Her neighbor stared at a rapid-fire news program, his shoulders hunched, his face impassive. Clearly just come from heavy labor of some kind, he still wore the grime of the job on his skin and clothes. His hands cupping the glass mug were so thickened, calloused, and stained they looked more like tools than parts of a human body.
“Where you headed?” the barman said, taking a white towel from his back pocket.
“I’m here for the summer, up at Billie Creek Mine.”
The customer turned his head to observe Neva.
“You prospecting?” said the bartender.
“I hadn’t planned to. I’m just staying in the cabin, enjoying a bit of quiet time. It used to belong to my Uncle Matthew Burt. I guess he was known as Burtie out here.”
The barman didn’t react visibly but the other man made a wordless sound of surprise, then reached for his glass and drained its contents in one quick toss, as though about to leave in a hurry.
“Not the one that disappeared?” said the barman. “Well, I’m damned. I never knew him, that was before I bought this place, but it was Tony here that found his rifle. I do remember hearing that. Wasn’t that right, Tony?”
The man nodded and said in a gravelly bass that seemed disconnected from his wiry body, “That’s right, Al.”
“I’m Jeneva Leopold. Burtie was my mother’s brother.”
“Al Fleck,” the barman said and offered his hand. “This here’s Tony. Tony Briggs. Tell the lady about finding that rifle, Tony.”
Only two stools stood between Neva and Tony Briggs, but his eyes as he considered what to say seemed to regard her from a great distance.
“Did you know my uncle?” she said after a lengthy silence.
“Everybody knew him.”
“Where did you find the rifle?”
“I didn’t find it.”
Puzzled, she waited while he took a cigarette from a pack of Camels lying on the bar, lit it, drew deeply, and looked at his glass. Skipper had mentioned a missing rifle, but said nothing about it being found. At last she prompted, “Is the rifle still around?”
“It’s yours if you want it. By rights it’s yours.” Another pull on the cigarette, and then words came out with the smoke. “It was on my back porch. That’s where it was, on my back porch. Can you figure it? I never could figure it. It’s yours, just say the word.”
“Thank you, but I don’t want it, really. I have no use for a rifle. How did it end up on your porch, do you think?”
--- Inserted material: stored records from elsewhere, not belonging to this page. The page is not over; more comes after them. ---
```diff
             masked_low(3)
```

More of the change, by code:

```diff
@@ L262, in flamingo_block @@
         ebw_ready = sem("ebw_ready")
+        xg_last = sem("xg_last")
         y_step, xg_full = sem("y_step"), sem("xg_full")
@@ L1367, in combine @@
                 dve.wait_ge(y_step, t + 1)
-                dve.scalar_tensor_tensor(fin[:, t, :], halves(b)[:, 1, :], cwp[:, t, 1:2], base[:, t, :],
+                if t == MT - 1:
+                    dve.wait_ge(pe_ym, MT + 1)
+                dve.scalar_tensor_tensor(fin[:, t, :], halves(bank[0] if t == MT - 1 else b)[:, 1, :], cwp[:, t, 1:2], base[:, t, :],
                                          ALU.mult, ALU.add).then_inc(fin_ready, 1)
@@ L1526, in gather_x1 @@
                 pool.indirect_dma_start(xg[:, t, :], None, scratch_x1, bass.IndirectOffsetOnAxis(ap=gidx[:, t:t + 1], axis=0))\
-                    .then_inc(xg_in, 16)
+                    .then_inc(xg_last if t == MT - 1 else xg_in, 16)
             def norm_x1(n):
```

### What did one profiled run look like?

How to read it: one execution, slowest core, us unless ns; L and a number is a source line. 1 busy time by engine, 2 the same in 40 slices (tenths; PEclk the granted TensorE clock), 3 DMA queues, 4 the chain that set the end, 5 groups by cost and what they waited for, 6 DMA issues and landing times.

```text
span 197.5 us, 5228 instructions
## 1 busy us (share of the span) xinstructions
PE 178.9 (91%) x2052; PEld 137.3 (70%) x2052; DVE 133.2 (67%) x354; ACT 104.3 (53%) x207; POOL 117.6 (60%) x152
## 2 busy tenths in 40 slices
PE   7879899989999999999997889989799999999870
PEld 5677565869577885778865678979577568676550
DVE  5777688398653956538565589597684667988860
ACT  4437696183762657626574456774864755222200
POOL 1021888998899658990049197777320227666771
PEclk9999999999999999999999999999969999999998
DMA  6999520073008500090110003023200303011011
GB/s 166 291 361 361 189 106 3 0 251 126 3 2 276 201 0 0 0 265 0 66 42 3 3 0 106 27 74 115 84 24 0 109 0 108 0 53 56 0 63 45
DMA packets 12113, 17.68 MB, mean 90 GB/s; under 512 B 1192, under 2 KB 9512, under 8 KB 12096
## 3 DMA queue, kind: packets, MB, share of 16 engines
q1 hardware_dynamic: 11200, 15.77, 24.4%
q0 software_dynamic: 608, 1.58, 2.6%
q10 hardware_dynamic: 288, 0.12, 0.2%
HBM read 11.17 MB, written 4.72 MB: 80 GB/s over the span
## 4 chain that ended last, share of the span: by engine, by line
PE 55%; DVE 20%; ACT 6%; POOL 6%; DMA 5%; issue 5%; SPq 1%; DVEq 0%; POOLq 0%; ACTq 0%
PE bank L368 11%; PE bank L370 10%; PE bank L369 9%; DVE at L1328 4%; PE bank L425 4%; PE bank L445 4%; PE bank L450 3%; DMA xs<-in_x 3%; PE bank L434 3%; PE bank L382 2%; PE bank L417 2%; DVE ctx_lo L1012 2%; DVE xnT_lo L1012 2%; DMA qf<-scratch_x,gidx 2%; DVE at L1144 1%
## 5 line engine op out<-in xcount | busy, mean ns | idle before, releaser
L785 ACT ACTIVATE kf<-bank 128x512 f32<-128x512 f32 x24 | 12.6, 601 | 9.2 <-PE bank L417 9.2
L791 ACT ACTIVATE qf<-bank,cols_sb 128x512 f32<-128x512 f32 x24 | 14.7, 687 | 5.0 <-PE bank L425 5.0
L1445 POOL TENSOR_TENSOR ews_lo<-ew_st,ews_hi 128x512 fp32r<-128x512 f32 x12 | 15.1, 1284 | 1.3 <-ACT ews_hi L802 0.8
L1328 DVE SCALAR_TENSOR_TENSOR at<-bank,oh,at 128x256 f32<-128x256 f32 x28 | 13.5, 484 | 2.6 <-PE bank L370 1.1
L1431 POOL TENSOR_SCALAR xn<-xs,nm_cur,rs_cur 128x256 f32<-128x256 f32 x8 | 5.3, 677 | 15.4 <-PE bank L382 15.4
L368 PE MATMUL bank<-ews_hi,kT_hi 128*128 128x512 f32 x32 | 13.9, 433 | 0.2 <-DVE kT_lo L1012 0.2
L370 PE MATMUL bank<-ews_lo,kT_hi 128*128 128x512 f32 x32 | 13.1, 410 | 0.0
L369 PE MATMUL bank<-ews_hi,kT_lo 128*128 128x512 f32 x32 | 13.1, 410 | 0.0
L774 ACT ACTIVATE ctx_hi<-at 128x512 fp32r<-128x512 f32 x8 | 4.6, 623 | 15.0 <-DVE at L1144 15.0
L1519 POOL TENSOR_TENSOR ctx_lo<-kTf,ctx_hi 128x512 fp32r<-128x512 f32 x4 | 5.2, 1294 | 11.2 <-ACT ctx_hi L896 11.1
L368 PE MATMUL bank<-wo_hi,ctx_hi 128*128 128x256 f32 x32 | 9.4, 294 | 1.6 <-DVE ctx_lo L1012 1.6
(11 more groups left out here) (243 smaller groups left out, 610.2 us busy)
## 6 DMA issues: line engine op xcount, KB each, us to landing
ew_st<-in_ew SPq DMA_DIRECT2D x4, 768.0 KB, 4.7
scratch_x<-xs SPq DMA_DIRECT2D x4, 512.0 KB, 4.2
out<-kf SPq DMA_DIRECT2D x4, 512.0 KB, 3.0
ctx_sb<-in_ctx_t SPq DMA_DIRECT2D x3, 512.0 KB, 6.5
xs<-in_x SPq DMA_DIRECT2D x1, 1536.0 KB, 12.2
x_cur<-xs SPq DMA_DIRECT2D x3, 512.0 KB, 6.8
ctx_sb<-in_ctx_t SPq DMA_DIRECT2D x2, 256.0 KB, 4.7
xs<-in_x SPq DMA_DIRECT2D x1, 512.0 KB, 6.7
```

Looking squarely into her face he said with sudden passion, “I can’t even make a goddamn living for my family anymore. You understand what I mean? I’m okay this month, I’m working a private job over by Lookout Rock, big stuff, you can do what you want like we always did before, not this low-impact bullshit the Forest Service makes you do, like we’re criminals that want to destroy the forest. It’s not public forest anymore, it’s a goddamn country, the Forest Service’s own country. My tax dollars pay for the locks and gates they’re putting on roads I went on since I was born. You know what I mean? Do you work for the Forest Service?”
“I work for a newspaper.”
“You writing about logging?”
“I’m not writing anything. I’m on vacation.”
“I never had a vacation in my life except layoffs. But then I never wanted one, all I want’s work. If ranching still paid I’d keep on ranching, but I had to go to logging and now that’s going tits up, too. Those people in Washington believe anything. If they believe spotted owls and frogs are more important than people they’ll believe the moon’s made of green cheese. Hell, maybe it is for all I know.”
Abruptly, he laughed, a cavernous, unhitched kind of laugh that made Al chuckle along as though to anchor the wild sound. “It must be tough,” Neva said, feeling phony. She had voted for every environmental measure that ever came her way.
“A lot of people have it bad,” Tony said, evidently relieved by his tirade. “Miners, for one.”
“It’s not all the government’s fault,” said Al. “I used to log before I got into the restaurant racket, and a lot of those guys cheated, they lied on their sick leave and got workers’ comp when they shouldn’t have. How can a small operator afford it? So they get fancier equipment to do the job with only a couple of loggers, which means less accident insurance as well as a smaller payroll. Logging isn’t what it used to be. Nothing is what it used to be. Of course, some things are better.” He looked at the TV with a thoughtful frown. “Off hand I can’t think of any. Can I fill that up?”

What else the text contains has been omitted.